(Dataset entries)
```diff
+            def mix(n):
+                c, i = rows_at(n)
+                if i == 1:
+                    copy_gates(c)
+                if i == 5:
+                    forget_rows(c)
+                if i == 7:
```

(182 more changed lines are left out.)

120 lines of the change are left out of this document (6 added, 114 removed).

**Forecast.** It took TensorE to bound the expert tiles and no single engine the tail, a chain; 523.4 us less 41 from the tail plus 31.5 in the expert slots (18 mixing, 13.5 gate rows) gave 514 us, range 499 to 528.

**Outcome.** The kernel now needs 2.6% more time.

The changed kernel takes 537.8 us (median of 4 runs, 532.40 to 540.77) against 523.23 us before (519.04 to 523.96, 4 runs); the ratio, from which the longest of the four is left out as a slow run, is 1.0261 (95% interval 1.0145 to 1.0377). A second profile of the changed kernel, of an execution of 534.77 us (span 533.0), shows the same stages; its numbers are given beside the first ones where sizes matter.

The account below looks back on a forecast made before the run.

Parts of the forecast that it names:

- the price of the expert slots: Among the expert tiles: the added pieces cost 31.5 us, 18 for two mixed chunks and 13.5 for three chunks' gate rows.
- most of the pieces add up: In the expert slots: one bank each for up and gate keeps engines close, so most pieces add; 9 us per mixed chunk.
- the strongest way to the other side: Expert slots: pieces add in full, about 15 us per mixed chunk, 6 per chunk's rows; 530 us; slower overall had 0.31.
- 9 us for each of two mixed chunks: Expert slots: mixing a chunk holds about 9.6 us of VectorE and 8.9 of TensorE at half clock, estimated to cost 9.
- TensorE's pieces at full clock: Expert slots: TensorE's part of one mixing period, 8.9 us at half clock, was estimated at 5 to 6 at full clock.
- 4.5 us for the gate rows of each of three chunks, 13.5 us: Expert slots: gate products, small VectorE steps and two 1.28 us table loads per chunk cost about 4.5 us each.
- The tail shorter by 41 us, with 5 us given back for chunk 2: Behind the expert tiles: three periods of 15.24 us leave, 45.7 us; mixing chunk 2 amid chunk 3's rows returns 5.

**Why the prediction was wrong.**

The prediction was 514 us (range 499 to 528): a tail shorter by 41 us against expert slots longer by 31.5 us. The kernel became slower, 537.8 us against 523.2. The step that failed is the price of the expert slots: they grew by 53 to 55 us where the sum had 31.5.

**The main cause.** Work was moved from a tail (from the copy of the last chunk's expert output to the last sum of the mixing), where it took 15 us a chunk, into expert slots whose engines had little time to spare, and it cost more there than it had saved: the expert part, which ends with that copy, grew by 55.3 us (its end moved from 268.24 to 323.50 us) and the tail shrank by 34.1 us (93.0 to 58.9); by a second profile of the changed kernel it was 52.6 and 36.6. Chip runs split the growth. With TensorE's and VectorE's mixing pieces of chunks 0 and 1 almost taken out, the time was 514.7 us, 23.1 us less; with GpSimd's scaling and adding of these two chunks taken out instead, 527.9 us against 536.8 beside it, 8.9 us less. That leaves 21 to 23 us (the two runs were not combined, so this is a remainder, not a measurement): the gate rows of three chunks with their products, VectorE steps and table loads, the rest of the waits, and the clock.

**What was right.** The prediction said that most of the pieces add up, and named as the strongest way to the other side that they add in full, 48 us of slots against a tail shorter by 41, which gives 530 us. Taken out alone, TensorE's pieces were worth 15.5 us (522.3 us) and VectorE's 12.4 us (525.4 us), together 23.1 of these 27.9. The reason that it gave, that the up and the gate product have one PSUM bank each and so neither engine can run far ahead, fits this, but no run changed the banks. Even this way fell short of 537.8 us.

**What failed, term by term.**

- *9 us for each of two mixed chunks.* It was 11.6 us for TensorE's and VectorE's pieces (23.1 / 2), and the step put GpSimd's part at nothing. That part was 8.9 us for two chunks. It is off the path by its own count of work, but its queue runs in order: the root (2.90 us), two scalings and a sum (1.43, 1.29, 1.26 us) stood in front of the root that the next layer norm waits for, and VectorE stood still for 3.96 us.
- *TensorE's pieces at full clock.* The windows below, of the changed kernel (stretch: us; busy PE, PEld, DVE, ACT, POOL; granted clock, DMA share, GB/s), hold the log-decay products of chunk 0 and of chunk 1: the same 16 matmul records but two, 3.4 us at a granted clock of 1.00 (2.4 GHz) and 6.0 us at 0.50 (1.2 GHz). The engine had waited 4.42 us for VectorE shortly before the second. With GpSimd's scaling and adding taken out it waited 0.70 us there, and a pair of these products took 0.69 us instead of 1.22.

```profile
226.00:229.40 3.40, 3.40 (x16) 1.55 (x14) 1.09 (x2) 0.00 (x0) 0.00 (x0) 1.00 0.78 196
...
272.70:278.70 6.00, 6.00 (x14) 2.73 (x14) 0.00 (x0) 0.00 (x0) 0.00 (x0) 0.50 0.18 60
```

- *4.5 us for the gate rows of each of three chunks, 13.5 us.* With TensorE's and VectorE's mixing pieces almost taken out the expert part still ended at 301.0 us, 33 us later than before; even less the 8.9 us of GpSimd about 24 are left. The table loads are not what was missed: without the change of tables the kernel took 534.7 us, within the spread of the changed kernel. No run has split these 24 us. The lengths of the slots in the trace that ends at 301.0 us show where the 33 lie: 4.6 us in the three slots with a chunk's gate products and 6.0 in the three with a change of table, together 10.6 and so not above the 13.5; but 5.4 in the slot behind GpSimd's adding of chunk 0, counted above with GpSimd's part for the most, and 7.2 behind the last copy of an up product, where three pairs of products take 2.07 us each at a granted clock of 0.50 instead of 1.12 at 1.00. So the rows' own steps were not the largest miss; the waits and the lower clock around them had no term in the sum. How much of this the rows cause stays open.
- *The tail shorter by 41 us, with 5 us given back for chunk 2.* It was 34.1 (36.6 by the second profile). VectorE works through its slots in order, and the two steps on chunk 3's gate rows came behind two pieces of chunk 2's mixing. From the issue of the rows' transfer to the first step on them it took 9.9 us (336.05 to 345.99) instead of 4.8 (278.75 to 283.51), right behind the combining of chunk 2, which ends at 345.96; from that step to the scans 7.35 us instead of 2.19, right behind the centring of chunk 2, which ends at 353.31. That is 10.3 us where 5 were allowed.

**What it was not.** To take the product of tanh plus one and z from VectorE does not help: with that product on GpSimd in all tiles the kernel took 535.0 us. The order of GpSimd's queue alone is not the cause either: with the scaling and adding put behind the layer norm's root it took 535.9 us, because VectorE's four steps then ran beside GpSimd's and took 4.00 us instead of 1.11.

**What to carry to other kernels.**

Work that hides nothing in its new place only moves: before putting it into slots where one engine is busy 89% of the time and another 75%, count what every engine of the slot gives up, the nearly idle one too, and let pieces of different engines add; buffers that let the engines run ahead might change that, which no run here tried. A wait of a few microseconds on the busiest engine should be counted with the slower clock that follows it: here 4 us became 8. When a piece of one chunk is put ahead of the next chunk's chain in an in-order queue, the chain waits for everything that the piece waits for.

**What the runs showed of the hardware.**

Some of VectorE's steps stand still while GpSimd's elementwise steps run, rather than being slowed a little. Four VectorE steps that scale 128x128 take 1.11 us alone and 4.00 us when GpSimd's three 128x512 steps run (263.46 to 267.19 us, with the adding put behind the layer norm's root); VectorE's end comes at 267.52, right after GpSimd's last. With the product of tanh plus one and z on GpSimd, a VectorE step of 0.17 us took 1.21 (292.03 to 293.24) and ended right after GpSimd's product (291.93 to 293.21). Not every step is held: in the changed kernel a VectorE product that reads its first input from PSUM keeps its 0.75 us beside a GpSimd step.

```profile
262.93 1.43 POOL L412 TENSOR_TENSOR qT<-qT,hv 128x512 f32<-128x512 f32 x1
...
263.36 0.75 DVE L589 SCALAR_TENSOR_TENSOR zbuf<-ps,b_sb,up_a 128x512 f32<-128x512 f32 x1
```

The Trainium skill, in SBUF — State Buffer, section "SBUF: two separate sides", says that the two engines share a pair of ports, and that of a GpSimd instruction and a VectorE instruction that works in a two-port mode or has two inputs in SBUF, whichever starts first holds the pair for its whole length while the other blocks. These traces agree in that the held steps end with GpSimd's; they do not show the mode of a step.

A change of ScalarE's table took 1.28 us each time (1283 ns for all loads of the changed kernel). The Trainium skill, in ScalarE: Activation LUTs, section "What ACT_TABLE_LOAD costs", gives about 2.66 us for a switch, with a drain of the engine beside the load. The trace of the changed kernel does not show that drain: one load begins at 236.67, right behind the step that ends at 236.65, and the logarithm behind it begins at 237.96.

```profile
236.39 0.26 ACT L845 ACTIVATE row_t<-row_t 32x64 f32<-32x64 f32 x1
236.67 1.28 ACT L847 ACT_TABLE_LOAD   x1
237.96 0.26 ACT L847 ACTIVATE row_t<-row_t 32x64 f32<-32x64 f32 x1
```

_WHAT IS NEEDED_:
As listed above, the lines from the line with "Parts of the" to the line with "The prediction was 514" are to be echoed exactly, with both ends included and nothing added.

_WRITTEN SOLUTION_:
Parts of the forecast that it names:

- the price of the expert slots: Among the expert tiles: the added pieces cost 31.5 us, 18 for two mixed chunks and 13.5 for three chunks' gate rows.
- most of the pieces add up: In the expert slots: one bank each for up and gate keeps engines close, so most pieces add; 9 us per mixed chunk.
- the strongest way to the other side: Expert slots: pieces add in full, about 15 us per mixed chunk, 6 per chunk's rows; 530 us; slower overall had 0.31.
- 9 us for each of two mixed chunks: Expert slots: mixing a chunk holds about 9.6 us of VectorE and 8.9 of TensorE at half clock, estimated to cost 9.
- TensorE's pieces at full clock: Expert slots: TensorE's part of one mixing period, 8.9 us at half clock, was estimated at 5 to 6 at full clock.
- 4.5 us for the gate rows of each of three chunks, 13.5 us: Expert slots: gate products, small VectorE steps and two 1.28 us table loads per chunk cost about 4.5 us each.
- The tail shorter by 41 us, with 5 us given back for chunk 2: Behind the expert tiles: three periods of 15.24 us leave, 45.7 us; mixing chunk 2 amid chunk 3's rows returns 5.

**Why the prediction was wrong.**

The prediction was 514 us (range 499 to 528): a tail shorter by 41 us against expert slots longer by 31.5 us. The kernel became slower, 537.8 us against 523.2. The step that failed is the price of the expert slots: they grew by 53 to 55 us where the sum had 31.5.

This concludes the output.